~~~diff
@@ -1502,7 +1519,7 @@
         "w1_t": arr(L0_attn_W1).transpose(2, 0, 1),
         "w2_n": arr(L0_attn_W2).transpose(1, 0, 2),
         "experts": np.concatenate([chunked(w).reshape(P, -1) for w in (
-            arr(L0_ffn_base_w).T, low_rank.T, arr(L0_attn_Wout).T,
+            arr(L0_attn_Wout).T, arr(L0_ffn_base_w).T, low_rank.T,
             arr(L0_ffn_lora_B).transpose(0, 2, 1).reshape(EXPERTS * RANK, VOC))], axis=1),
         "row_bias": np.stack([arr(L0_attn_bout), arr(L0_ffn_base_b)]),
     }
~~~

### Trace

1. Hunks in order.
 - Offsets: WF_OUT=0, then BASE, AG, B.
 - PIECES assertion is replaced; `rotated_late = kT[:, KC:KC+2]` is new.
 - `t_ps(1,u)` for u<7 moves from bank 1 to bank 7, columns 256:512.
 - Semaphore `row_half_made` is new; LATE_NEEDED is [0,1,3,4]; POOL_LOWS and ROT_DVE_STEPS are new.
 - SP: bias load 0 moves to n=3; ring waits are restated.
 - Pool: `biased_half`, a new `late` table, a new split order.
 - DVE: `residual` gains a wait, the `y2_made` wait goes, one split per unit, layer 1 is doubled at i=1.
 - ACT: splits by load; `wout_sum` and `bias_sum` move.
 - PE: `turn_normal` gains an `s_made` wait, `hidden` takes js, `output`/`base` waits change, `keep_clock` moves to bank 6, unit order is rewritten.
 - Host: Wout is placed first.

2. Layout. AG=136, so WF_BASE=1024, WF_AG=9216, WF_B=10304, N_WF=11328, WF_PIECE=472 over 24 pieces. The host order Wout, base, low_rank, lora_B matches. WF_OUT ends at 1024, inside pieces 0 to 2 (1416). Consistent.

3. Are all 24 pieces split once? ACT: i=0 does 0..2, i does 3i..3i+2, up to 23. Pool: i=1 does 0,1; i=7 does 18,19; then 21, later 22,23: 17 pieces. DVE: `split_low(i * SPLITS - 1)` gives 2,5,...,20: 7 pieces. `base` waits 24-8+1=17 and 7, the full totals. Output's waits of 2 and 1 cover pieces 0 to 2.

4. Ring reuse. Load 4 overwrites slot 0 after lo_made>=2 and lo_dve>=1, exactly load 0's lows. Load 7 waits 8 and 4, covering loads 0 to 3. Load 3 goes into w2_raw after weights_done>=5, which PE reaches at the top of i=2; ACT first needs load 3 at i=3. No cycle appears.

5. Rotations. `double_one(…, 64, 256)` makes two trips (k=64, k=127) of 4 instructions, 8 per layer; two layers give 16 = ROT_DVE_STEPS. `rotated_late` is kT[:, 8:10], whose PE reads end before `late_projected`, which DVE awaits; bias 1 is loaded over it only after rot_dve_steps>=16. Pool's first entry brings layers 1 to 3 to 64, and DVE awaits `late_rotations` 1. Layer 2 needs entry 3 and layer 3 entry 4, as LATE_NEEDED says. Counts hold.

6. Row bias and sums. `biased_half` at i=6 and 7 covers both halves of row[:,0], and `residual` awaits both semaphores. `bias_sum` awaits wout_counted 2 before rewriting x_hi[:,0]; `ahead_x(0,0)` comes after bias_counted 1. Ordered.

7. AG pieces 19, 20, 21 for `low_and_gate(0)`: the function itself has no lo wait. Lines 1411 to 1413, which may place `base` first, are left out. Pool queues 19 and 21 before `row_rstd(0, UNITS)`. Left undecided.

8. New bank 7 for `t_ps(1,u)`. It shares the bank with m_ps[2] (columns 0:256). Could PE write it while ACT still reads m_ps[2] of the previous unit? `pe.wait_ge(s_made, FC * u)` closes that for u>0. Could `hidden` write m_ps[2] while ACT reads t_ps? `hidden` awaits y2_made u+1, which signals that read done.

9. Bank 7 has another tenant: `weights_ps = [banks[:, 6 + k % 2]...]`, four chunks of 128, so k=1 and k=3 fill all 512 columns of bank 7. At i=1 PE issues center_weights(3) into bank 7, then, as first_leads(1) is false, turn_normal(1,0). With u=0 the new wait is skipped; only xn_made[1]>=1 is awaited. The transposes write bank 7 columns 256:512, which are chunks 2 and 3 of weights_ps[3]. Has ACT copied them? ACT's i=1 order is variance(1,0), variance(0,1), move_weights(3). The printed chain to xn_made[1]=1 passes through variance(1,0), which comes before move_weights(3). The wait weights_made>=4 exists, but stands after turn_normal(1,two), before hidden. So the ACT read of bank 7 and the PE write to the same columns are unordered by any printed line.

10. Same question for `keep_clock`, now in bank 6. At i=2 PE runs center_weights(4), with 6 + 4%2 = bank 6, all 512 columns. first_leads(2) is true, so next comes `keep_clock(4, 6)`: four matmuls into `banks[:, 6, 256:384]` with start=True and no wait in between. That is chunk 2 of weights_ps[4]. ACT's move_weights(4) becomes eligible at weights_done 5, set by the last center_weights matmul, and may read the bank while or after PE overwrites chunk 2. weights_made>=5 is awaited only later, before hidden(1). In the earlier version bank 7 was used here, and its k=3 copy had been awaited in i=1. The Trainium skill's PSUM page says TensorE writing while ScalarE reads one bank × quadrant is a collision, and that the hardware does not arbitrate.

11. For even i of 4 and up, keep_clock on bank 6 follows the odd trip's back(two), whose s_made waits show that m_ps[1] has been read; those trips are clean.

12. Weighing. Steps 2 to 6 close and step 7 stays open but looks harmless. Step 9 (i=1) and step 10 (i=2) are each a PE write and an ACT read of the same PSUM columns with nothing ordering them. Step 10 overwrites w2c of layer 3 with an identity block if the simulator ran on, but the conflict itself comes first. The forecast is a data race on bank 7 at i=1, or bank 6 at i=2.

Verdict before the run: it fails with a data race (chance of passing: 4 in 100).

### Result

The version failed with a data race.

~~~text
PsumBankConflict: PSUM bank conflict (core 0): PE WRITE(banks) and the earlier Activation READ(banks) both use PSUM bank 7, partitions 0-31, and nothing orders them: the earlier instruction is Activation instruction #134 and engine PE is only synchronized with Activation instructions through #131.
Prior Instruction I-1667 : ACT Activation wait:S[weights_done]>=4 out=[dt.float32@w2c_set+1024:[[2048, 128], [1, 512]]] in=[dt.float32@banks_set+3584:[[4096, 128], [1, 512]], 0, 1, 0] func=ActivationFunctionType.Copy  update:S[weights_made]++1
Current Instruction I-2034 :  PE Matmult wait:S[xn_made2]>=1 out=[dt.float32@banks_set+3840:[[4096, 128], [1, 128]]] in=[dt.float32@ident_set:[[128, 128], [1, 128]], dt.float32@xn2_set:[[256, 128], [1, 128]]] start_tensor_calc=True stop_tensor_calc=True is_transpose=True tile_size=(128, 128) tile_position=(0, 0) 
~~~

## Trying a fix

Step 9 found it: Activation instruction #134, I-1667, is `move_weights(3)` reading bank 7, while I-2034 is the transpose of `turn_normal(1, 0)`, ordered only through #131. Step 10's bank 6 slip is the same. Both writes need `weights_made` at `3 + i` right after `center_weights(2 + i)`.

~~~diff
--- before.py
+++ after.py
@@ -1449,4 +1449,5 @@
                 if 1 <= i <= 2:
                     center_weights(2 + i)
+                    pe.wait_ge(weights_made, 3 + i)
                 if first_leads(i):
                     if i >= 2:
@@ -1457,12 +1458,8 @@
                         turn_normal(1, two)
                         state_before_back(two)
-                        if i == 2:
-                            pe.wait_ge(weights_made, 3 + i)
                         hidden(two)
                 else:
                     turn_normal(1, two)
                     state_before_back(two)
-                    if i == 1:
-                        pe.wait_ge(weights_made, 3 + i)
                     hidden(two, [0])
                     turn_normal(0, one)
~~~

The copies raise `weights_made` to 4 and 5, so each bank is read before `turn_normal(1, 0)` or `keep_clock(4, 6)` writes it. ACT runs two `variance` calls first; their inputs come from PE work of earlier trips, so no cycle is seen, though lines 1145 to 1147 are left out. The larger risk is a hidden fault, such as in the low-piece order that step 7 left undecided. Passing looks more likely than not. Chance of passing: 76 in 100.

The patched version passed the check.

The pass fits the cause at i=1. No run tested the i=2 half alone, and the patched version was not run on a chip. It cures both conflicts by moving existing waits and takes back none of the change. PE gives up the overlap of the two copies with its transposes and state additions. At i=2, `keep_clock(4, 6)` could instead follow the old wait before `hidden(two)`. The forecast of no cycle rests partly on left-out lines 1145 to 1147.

────

WHAT TO DO -
The reply should hold only the lines from the beginning of the listing above through the line with "3. Are all 24", each one written exactly as it appears.

SOLUTION FOR THIS EXERCISE -
~~~diff
@@ -1502,7 +1519,7 @@
         "w1_t": arr(L0_attn_W1).transpose(2, 0, 1),
         "w2_n": arr(L0_attn_W2).transpose(1, 0, 2),
         "experts": np.concatenate([chunked(w).reshape(P, -1) for w in (
-            arr(L0_ffn_base_w).T, low_rank.T, arr(L0_attn_Wout).T,
+            arr(L0_attn_Wout).T, arr(L0_ffn_base_w).T, low_rank.T,
             arr(L0_ffn_lora_B).transpose(0, 2, 1).reshape(EXPERTS * RANK, VOC))], axis=1),
         "row_bias": np.stack([arr(L0_attn_bout), arr(L0_ffn_base_b)]),
     }
~~~

### Trace

1. Hunks in order.
 - Offsets: WF_OUT=0, then BASE, AG, B.
 - PIECES assertion is replaced; `rotated_late = kT[:, KC:KC+2]` is new.
 - `t_ps(1,u)` for u<7 moves from bank 1 to bank 7, columns 256:512.
 - Semaphore `row_half_made` is new; LATE_NEEDED is [0,1,3,4]; POOL_LOWS and ROT_DVE_STEPS are new.
 - SP: bias load 0 moves to n=3; ring waits are restated.
 - Pool: `biased_half`, a new `late` table, a new split order.
 - DVE: `residual` gains a wait, the `y2_made` wait goes, one split per unit, layer 1 is doubled at i=1.
 - ACT: splits by load; `wout_sum` and `bias_sum` move.
 - PE: `turn_normal` gains an `s_made` wait, `hidden` takes js, `output`/`base` waits change, `keep_clock` moves to bank 6, unit order is rewritten.
 - Host: Wout is placed first.

2. Layout. AG=136, so WF_BASE=1024, WF_AG=9216, WF_B=10304, N_WF=11328, WF_PIECE=472 over 24 pieces. The host order Wout, base, low_rank, lora_B matches. WF_OUT ends at 1024, inside pieces 0 to 2 (1416). Consistent.

3. Are all 24 pieces split once? ACT: i=0 does 0..2, i does 3i..3i+2, up to 23. Pool: i=1 does 0,1; i=7 does 18,19; then 21, later 22,23: 17 pieces. DVE: `split_low(i * SPLITS - 1)` gives 2,5,...,20: 7 pieces. `base` waits 24-8+1=17 and 7, the full totals. Output's waits of 2 and 1 cover pieces 0 to 2.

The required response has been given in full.